Partindo das premissas constantes do acórdão (restou

caracterizada a fraude na terceirização; obreiro laborava em

atividade-fim da CREFISA; existência de grupo econômico;

responsabilidade solidária configurada), constata-se que a decisão

Regional julgou em estrita sintonia com a Súmula 331, I, do C.
Tribunal Superior do Trabalho, o que torna insubsistentes as

violações apontadas e impede o seguimento do recurso, inclusive

por dissenso jurisprudencial (art. 896, §7º, CLT, e Súmula 333/TST).
Modificar tais premissas e, consequentemente, tornar acolhíveis as

teses veiculadas, como pretende a reclamada, implicaria no

revolvimento do conjunto fático-probatório, o que é vedado pela via

da revista (Súmula 126/TST).

Frise-se, por fim, que, improcede a alegação relacionada à ACP,
tendo em vista que, conforme destacado no acórdão, o reclamante

não participou da referida ação como litisconsorte.

Ante o exposto, nega-se seguimento.

CATEGORIA PROFISSIONAL ESPECIAL / BANCÁRIO /

ENQUADRAMENTO / FINANCEIRAS / EQUIPARAÇÃO

BANCÁRIO.

DURAÇÃO DO TRABALHO / HORAS EXTRAS.

DURAÇÃO DO TRABALHO / INTERVALO INTRAJORNADA.

Alegação(ões):

- divergência jurisprudencial.

- violação ao art. 5º, II, da CF/88.

- violação aos arts. 511, 570, 818, da CLT.

- violação às Súmulas 117, 119, 239 e 331, do C. TST.

- violação à OJ 394, da SBDI-1.

Insurgem-se as recorrentes contra o enquadramento da recorrida

como financiária.

Defendem a inexistência de vínculo da reclamante com a CREFISA.

Afirmam que " A empresa Adobe é uma empresa de prestação de

serviços, não é uma financeira, e não atua na atividade fim da

Crefisa."

Quanto à jornada laboral, aduzem que "restou cabalmente

comprovado que o recorrido possuía cargo de confiança, não

havendo um controle da jornada desenvolvida, sendo certo que a
mesma gozava de plena autonomia para fazer os horários que

quisesse, sem qualquer interferência de seus superiores e recebia

valores muito superiores aos demais colaboradores".

Questiona a condenação no pagamento de hora extra intervalar,

aduzindo que a testemunha da parte autora e da parte ré prestaram

depoimentos conflitantes.

Por fim, pugna pelo indeferimento dos "reflexos de horas extras nos
DSR's e, de ambos, pelo aumento da média remuneratória, nas

demais verbas salariais e resilitórias."

Consta do acórdão:

"RECURSO DA 1ª RECLAMADA - CREFISA S/A CRÉDITO,

FINANCIAMENTO E INVESTIMENTOS.

VÍNCULO DE EMPREGO.

A recorrente repisa que o reclamante não exercia atividades típicas

de financiário, vez que afirma que era empregado da ADOBE

Assessoria de Serviços Cadastrais e não estava subordinada aos

empregados da CREFISA S/A, o que obsta o vínculo com esta

recorrente e, por consequência, seu enquadramento como

financiaria.

Sustenta que as atividades do autor estavam voltadas para a

prestação de serviços de cadastramento para formação de banco

de dados, cobranças extrajudiciais e judiciais, telemarketing,

divulgação de marcas, panfletagem, todas elas sendo atividades

que não equivalem à atividade fim da ora recorrente.
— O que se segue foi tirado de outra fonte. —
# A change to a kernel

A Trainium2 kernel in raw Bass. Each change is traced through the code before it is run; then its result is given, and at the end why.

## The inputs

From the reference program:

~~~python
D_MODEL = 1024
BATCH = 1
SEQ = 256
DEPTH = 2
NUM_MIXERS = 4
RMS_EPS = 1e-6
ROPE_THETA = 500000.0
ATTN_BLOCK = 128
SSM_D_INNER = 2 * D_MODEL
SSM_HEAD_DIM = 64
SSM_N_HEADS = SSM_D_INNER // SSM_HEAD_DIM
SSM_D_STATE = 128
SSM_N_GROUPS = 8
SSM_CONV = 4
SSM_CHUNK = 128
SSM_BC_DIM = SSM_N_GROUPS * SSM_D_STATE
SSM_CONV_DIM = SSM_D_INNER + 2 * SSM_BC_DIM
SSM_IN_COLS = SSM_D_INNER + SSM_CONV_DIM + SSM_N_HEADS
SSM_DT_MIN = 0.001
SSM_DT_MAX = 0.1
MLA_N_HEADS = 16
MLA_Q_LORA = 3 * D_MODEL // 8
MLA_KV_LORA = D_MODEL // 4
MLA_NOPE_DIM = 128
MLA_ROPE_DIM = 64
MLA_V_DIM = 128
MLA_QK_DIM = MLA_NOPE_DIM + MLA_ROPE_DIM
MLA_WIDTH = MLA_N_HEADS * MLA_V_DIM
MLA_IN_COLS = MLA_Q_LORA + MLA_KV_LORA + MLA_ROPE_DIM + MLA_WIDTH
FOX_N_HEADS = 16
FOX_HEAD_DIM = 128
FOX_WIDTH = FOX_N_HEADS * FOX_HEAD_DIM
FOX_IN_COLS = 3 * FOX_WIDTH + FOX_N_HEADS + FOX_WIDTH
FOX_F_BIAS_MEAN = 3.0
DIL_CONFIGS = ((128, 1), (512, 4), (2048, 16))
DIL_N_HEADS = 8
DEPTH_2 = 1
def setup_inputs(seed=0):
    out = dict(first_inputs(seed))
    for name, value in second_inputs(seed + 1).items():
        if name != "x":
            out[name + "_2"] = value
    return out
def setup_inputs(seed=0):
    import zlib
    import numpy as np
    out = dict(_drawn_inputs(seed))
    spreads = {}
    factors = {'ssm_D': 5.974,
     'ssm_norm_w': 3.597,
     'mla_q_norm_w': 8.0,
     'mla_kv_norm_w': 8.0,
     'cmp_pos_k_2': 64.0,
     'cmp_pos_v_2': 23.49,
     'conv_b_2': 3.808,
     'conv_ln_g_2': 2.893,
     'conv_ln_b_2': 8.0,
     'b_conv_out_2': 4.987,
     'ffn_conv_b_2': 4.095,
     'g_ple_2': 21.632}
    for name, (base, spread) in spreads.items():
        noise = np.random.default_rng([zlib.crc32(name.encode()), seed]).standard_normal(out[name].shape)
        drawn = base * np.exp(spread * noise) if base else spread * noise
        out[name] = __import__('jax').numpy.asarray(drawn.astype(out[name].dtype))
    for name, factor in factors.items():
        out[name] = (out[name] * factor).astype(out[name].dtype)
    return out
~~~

Portanto,

alega que não há que se falar em captação de clientes para a ora

recorrente, sequer, concessão de empréstimos.

Reforça que apenas a ora recorrente é uma financeira, que tão

somente terceirizou alguns serviços, estes, ligados à atividade-meio

(não o de liberação de crédito), precipuamente os de divulgação da

marca e a confecção de banco de dados para envio de mala direta,
mailing, prospecção de eventuais clientes, cadastro de dados para

envio aos clientes, cobranças extrajudiciais e judiciais,

telemarketing, dentre outros (ID. f809001 - Pág. 7).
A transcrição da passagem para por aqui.